The Levantine Heritage Foundation is reliant on memberships and the generosity of sponsors and donors. We currently receive no grants or other funding. We keep our costs low so that we can apply as much of our funds as possible to further our mission. We are reliant on dedicated volunteers and trustees to add to the public resources we provide, in particular the Levantine Heritage website and our international conferences and local events in several countries.

Sponsorship

We have several events throughout the year which provide opportunities for corporate sponsorship. These take place in London, Istanbul, Izmir, Athens and , more recently, Turin. We have plans to extend these to other cities connected to the historic Levant, including, Alexandria, Bari, Beirut, Marseille and Paris. Most events comprise talks on topics of Levantine interest, coupled with networking between academics and the diverse community of independent researchers and descendants of Levantine families. These events provide opportunities for corporate sponsorship. Recent sponsors include shipping agencies, international trading companies, tour operators and owners of holiday resorts.

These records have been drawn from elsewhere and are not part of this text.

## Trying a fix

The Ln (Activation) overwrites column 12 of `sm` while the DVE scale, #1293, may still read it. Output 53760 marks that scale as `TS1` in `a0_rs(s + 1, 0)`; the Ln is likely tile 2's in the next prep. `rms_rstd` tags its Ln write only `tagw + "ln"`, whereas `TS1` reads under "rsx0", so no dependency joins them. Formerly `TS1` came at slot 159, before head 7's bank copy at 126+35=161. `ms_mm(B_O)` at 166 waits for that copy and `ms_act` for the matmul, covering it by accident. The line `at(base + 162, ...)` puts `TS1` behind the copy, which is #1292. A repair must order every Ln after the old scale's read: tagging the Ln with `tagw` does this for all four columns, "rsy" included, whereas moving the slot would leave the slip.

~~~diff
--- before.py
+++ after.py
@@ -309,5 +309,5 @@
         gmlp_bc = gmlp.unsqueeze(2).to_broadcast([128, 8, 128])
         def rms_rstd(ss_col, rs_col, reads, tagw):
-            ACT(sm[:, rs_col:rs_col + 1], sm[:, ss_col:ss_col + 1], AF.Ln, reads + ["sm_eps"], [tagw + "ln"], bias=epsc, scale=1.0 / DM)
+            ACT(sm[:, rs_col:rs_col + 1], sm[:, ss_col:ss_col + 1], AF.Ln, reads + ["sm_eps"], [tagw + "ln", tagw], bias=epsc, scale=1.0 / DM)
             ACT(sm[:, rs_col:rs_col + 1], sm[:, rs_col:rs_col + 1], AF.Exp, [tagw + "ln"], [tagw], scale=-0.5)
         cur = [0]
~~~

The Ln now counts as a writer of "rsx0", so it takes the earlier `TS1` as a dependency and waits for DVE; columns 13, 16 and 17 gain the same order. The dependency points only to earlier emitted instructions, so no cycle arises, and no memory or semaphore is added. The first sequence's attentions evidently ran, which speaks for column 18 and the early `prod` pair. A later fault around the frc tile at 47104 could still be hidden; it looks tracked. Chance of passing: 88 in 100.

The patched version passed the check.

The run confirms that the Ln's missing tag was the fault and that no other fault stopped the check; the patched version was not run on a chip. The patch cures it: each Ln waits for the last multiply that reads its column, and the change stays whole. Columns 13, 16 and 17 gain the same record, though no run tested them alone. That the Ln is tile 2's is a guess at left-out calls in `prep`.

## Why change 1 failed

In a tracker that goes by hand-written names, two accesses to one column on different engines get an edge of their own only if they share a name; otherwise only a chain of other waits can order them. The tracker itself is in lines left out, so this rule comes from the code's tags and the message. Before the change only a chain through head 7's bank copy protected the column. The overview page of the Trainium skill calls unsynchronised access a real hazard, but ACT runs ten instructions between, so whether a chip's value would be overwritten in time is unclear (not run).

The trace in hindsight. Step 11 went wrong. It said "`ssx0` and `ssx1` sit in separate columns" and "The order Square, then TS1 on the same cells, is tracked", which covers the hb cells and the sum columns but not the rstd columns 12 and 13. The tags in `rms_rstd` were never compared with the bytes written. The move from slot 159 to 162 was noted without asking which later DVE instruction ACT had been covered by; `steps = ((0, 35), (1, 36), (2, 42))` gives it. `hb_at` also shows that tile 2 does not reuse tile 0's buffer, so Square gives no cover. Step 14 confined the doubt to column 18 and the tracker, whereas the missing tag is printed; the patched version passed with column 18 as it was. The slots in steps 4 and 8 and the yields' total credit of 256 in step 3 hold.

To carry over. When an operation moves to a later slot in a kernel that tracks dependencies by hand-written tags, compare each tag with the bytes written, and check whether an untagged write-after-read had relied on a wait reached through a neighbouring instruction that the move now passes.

Where funds are available, we provide small travel grants to academic researchers in Levantine studies who are otherwise unsupported.

Specific opportunities for sponsorship currently available are:

  • Travel grants for academic researchers. From £100 to £500.
  • Academic research projects sponsored by the LHF. From £3,000. Please contact for opportunities.
  • In-person, evening events (3-4 times a year) in various international cities (including Istanbul, Athens, London, Paris, Venice). Single event sponsorship £500 or £1,200 for three events.
  • Whole-day seminar £1,000.
  • 2-3 day conference and guided tour (provisionally in 2024) Please contact for sponsorship packages.
  • Publication of conference proceedings. £3,000. The LHF sells copies of its publications to fund future events and research.
  • Digital Archive Project. The LHF plans to digitise records and documents gifted through legacies to make them available to researchers. Please contact
  • Levantine Heritage Library. Restoration of a Levantine building in Istanbul as a permanent home for Levantine papers and objects. Please contact

Sponsors of our events will be recognised throughout the year at the local events they have supported, in our newsletters and on our website. They will also be our guests at one of the dinners held after the events for which separate charges normally apply. Sponsors will also be added to our ongoing roll of benefactors so that their generosity is recognised in subsequent years.

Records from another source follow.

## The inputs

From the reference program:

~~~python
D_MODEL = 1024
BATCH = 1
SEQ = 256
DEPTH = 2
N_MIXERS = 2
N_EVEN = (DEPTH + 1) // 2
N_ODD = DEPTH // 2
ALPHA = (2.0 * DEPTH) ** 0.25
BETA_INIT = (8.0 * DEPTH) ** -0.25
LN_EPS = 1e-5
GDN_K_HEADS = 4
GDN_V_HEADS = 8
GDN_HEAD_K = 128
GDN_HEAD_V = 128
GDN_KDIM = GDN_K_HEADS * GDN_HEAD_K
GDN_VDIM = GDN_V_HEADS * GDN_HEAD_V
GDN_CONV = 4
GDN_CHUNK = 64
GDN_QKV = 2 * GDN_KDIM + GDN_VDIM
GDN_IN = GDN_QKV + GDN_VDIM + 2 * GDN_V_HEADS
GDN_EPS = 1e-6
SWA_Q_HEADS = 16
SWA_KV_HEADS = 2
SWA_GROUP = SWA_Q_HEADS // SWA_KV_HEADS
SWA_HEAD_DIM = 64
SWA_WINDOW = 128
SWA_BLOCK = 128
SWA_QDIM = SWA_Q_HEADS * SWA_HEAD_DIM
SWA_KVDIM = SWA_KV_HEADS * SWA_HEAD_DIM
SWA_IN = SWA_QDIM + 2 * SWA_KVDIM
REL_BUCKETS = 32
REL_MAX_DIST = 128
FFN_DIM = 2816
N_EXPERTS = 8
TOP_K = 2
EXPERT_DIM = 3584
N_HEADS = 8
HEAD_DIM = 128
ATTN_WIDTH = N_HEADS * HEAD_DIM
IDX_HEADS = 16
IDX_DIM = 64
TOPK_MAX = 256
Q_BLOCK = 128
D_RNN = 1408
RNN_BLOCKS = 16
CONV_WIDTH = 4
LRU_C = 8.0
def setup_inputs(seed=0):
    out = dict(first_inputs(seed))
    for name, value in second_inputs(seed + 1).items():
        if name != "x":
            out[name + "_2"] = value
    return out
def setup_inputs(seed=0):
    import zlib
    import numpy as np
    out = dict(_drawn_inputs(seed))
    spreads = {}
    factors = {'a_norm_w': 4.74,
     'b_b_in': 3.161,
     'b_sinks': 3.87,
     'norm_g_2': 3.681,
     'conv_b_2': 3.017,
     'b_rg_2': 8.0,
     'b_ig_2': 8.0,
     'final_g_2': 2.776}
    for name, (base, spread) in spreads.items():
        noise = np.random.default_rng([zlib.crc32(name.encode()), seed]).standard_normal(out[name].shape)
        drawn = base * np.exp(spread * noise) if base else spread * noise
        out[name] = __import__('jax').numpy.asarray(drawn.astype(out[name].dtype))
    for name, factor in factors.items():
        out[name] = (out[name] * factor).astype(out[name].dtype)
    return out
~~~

If you would like to sponsor one of the LHF’s events or projects, please contact to arrange a discussion.

Donations

Donations from individuals of any size are much appreciated and will be used to help cover the direct costs of running the LHF. If you have a specific purpose for your donation in mind, please contact

Donations can be made by online below or by cheque or bank transfer. For our bank details, please contact . Remember if you are a UK tax payer, you can make your donation go further with gift-aid, but you need to fill this form (MS Word).

Legacies

If you wish to leave historical documents or make other bequests to the LHF in your will, please contact the LHF Chairman to arrange a conversation.

Volunteering

The LHF would not run without the support of its amazing volunteers. If you would like to contribute some of your time and energy to the LHF, please contact Craig Encer at . A specific opportunity available is for a Membership Secretary. Please contact Craig Encer for further details.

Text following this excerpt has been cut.